--- DATASET Enclosed Below ---

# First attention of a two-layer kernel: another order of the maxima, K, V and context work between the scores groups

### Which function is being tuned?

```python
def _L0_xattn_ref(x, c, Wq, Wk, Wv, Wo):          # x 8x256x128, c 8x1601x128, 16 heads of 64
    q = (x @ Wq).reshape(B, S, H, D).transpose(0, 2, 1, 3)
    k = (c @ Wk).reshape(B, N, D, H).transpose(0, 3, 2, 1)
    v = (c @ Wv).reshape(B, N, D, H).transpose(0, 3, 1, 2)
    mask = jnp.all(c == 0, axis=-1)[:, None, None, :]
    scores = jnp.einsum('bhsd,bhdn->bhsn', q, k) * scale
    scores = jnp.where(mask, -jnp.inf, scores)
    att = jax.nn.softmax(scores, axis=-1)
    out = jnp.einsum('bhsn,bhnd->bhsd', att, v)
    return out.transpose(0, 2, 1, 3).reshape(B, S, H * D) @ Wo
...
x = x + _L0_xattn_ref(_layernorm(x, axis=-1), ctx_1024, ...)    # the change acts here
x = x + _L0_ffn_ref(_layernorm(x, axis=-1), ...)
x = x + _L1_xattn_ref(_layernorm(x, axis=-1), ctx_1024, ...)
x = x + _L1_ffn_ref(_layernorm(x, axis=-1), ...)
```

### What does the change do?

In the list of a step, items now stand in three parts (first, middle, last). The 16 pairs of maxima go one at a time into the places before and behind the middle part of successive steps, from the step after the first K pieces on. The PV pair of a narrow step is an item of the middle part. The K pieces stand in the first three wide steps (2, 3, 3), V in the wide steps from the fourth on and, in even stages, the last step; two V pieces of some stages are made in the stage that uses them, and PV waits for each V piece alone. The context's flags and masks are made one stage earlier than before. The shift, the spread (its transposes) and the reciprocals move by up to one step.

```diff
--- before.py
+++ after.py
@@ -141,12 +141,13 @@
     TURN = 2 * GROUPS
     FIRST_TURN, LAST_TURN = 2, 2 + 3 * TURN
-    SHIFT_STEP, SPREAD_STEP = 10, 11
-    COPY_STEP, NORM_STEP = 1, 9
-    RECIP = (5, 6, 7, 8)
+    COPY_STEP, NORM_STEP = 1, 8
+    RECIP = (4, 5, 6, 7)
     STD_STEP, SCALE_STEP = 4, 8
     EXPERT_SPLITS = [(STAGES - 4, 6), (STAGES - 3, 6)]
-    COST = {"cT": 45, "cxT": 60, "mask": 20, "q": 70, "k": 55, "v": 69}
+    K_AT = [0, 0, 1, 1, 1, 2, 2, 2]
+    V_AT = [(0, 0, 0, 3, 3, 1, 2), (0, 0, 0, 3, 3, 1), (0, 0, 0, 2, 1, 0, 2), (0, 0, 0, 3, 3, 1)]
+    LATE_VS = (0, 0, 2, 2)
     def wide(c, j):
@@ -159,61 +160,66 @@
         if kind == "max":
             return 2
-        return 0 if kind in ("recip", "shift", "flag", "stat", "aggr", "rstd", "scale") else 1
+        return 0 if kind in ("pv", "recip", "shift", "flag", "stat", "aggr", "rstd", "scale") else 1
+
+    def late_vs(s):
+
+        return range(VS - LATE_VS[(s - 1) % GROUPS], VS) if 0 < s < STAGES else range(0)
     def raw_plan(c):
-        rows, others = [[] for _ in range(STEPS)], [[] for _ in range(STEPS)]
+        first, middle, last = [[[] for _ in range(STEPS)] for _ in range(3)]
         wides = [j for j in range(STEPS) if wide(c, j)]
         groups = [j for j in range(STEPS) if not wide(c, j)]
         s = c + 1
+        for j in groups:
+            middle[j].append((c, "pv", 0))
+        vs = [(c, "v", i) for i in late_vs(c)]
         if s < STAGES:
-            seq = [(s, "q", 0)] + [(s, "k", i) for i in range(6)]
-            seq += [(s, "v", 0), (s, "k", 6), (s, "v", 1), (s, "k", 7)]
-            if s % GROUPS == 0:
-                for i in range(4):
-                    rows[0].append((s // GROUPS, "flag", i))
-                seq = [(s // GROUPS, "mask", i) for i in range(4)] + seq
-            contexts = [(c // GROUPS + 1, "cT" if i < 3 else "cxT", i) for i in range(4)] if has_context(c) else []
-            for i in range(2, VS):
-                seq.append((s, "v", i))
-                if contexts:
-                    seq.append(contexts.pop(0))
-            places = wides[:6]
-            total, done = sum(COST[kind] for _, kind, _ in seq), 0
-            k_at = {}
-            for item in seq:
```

--- End of Enclosed DATASET ---
--- DATASET Enclosed Below ---

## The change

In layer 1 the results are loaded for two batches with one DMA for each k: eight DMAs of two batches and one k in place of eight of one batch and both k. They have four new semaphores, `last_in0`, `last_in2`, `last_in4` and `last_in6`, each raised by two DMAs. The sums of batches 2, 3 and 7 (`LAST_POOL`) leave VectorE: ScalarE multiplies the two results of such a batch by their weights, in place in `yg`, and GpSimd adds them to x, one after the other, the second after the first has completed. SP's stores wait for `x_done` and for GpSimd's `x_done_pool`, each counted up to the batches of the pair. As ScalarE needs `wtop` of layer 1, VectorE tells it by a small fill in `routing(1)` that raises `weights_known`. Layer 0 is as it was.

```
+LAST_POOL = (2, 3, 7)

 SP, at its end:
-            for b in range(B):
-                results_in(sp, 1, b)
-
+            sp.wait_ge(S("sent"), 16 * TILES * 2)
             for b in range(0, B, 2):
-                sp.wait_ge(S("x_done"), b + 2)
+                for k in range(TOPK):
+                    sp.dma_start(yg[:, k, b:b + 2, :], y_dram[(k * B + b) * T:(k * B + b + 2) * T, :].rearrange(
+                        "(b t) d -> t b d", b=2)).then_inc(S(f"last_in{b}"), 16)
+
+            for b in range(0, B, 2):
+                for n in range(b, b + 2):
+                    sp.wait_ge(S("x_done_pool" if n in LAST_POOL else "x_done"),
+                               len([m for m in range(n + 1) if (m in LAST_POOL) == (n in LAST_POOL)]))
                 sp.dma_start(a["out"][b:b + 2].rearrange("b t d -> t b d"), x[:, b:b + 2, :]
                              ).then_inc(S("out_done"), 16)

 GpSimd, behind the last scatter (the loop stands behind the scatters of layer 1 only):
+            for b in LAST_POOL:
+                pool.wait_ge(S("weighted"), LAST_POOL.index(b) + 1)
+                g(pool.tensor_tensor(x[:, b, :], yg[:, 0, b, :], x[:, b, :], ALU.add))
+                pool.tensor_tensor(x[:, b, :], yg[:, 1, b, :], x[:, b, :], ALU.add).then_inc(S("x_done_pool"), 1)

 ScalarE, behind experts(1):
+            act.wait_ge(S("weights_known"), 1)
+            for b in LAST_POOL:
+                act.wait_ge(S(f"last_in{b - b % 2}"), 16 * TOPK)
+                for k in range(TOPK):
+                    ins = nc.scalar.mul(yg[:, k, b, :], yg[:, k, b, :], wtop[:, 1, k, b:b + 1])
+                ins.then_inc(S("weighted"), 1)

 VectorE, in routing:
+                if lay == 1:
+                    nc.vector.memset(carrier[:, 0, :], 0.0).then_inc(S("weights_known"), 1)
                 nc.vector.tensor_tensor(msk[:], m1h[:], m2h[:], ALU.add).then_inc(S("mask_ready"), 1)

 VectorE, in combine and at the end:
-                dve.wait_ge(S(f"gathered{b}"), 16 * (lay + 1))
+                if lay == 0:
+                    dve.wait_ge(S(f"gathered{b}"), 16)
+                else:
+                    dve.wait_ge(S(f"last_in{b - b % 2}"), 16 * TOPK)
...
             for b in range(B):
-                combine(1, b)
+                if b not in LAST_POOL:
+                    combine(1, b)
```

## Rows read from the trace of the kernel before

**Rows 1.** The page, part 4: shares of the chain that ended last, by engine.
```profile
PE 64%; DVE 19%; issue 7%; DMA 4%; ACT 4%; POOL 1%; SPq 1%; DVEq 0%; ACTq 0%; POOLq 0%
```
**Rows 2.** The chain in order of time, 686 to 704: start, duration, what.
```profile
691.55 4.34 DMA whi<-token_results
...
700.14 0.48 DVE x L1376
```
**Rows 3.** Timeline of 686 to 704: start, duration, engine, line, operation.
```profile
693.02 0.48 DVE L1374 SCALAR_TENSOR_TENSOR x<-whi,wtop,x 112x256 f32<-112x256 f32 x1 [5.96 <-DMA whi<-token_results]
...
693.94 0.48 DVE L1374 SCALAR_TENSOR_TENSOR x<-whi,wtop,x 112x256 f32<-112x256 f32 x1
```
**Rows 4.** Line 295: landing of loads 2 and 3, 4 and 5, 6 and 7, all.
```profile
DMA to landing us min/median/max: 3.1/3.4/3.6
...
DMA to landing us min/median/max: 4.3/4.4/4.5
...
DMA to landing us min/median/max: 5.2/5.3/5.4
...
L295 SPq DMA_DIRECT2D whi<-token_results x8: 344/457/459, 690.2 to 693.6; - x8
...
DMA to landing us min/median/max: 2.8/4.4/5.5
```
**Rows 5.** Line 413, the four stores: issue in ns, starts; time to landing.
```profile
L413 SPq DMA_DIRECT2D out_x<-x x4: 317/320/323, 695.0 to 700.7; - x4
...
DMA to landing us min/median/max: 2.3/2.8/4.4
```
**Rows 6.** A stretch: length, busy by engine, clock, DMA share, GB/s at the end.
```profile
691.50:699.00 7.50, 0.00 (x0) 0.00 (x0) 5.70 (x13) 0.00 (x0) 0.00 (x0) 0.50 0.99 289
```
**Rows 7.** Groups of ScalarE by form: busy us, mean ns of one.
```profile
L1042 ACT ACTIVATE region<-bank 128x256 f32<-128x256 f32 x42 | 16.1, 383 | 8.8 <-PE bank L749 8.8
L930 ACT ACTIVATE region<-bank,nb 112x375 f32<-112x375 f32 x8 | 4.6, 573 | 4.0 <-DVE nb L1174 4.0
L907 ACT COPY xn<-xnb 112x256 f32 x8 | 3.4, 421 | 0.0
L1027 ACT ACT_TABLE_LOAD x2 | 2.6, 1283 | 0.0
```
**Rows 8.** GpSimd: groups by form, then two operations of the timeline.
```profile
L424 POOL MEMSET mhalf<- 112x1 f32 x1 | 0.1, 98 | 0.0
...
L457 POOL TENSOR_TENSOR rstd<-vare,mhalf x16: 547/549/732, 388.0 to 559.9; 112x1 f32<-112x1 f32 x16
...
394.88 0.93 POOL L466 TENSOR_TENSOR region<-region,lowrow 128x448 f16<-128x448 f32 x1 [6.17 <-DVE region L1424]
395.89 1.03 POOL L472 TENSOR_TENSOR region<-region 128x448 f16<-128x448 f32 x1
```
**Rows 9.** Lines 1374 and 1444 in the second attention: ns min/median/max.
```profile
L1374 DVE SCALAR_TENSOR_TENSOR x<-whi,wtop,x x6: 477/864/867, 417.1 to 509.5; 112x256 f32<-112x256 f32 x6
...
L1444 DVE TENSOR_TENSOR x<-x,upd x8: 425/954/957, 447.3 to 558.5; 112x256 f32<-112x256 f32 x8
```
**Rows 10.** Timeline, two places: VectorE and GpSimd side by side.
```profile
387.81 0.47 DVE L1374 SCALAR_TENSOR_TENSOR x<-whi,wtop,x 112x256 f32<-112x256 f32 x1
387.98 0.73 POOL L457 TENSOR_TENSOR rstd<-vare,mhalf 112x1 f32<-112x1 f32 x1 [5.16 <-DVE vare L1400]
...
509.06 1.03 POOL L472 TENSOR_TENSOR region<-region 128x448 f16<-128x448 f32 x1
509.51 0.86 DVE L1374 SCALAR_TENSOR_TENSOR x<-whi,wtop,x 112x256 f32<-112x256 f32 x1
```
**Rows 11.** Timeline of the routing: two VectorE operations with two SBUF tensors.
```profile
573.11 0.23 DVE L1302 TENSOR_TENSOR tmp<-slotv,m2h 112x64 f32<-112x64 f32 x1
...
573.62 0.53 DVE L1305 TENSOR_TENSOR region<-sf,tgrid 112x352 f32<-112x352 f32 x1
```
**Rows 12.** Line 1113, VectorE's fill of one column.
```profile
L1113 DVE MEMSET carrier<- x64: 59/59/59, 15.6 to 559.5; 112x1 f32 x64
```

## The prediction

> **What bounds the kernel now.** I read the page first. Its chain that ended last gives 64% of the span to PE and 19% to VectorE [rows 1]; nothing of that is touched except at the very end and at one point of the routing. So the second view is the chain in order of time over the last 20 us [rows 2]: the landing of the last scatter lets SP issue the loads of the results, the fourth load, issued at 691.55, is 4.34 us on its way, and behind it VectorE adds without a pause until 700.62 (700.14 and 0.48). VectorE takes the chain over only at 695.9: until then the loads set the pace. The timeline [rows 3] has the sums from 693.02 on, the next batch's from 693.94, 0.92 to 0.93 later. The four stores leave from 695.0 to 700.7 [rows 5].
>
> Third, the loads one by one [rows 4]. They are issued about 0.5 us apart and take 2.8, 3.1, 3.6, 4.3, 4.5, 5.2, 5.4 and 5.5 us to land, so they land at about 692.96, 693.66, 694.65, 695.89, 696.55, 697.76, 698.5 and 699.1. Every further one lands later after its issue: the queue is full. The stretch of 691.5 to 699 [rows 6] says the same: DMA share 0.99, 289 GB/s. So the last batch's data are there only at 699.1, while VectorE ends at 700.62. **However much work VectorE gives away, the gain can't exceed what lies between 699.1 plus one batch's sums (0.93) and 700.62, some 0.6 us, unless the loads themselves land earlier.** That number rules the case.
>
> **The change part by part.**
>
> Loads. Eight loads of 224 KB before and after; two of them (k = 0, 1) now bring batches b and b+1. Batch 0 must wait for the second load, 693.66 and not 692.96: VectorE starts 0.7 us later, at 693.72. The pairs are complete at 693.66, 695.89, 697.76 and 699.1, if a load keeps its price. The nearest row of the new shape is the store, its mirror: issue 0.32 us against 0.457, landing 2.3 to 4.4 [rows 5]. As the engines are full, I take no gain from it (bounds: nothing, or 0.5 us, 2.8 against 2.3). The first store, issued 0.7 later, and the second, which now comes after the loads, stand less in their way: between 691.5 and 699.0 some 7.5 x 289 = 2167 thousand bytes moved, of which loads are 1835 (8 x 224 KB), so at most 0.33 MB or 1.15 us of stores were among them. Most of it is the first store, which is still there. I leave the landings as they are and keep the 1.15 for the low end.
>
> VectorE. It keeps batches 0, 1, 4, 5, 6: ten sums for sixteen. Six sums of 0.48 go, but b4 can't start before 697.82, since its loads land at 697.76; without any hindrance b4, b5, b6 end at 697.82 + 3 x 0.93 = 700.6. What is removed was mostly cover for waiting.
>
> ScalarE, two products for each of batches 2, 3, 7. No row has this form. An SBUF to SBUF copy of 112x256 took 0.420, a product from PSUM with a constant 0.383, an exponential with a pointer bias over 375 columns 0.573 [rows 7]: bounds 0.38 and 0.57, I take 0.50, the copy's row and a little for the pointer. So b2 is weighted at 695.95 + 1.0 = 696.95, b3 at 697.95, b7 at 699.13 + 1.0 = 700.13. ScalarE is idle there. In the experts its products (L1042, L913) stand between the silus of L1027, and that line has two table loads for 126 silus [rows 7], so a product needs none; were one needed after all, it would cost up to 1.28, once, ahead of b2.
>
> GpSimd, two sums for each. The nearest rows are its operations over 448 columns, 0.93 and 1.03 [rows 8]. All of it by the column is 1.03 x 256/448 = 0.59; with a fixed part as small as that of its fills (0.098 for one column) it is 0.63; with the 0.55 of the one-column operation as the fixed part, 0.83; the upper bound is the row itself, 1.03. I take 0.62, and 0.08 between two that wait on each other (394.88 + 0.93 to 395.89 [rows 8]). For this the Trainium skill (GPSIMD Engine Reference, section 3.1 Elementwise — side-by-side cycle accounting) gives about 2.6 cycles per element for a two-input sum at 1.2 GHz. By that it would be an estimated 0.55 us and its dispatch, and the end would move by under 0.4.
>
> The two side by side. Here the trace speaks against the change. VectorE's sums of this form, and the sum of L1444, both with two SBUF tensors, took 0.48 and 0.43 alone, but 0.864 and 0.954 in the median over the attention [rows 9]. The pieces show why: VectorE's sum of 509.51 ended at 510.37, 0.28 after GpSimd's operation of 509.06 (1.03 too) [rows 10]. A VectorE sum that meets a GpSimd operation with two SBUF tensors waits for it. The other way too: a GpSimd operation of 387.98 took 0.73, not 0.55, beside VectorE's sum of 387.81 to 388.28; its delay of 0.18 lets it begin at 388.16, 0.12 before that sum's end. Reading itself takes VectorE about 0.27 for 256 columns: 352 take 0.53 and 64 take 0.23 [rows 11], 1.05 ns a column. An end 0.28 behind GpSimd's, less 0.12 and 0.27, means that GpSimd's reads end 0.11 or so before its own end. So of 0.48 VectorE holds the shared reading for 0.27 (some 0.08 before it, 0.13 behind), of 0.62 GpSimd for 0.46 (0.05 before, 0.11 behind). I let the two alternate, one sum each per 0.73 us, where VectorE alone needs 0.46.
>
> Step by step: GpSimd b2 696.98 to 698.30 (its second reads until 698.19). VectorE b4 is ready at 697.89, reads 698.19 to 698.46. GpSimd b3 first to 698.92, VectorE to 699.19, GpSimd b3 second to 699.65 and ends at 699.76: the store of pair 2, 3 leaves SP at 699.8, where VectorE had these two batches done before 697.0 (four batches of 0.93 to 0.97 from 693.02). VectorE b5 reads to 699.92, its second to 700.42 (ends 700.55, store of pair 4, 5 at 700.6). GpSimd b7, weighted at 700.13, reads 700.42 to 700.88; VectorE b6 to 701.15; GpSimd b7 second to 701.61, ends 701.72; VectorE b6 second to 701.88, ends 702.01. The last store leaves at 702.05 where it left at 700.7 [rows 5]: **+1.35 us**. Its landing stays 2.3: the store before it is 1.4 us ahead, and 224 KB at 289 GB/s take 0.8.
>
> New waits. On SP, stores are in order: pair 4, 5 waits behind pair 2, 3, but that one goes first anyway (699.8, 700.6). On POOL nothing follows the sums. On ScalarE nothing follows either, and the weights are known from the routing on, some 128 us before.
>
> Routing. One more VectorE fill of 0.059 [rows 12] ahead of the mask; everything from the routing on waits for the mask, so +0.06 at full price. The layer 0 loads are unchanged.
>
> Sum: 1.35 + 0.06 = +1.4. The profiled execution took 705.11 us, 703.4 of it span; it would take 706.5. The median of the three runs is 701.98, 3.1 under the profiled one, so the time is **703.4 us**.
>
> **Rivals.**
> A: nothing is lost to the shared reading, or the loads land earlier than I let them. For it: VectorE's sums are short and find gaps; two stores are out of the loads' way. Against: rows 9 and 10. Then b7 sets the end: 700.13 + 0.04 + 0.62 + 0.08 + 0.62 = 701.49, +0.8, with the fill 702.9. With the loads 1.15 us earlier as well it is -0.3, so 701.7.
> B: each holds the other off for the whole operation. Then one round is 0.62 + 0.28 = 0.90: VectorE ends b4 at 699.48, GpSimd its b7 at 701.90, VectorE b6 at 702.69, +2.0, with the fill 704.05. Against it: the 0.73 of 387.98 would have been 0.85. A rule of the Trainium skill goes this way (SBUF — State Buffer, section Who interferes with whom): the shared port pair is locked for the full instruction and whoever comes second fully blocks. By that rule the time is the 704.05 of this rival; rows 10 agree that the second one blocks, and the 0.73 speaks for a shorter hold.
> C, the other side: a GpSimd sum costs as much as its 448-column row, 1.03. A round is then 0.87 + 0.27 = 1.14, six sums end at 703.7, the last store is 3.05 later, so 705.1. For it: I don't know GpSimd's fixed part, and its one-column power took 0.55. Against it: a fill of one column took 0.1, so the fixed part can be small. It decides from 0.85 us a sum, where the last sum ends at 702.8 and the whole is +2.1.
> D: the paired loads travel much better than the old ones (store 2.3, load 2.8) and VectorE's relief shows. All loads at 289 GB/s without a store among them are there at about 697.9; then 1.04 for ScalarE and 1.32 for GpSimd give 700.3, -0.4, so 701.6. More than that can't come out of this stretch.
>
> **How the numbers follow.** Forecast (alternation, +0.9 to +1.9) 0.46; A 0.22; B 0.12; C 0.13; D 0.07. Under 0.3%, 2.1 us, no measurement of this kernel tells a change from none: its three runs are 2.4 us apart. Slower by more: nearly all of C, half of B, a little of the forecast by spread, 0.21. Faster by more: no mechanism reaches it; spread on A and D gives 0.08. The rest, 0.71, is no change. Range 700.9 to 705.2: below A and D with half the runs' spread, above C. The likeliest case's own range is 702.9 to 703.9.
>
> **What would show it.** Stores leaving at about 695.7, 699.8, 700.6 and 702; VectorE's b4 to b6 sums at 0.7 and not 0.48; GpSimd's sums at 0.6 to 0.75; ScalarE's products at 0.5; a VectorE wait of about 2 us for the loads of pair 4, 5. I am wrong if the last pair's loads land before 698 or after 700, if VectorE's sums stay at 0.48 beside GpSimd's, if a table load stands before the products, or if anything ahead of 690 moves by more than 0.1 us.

--- End of Enclosed DATASET ---

**YOUR INSTRUCTIONS:**
Write out each line above containing "axis".

**RESULT FOR THIS EXERCISE:**
    mask = jnp.all(c == 0, axis=-1)[:, None, None, :]
    att = jax.nn.softmax(scores, axis=-1)
x = x + _L0_xattn_ref(_layernorm(x, axis=-1), ctx_1024, ...)    # the change acts here
x = x + _L0_ffn_ref(_layernorm(x, axis=-1), ...)
x = x + _L1_xattn_ref(_layernorm(x, axis=-1), ctx_1024, ...)
x = x + _L1_ffn_ref(_layernorm(x, axis=-1), ...)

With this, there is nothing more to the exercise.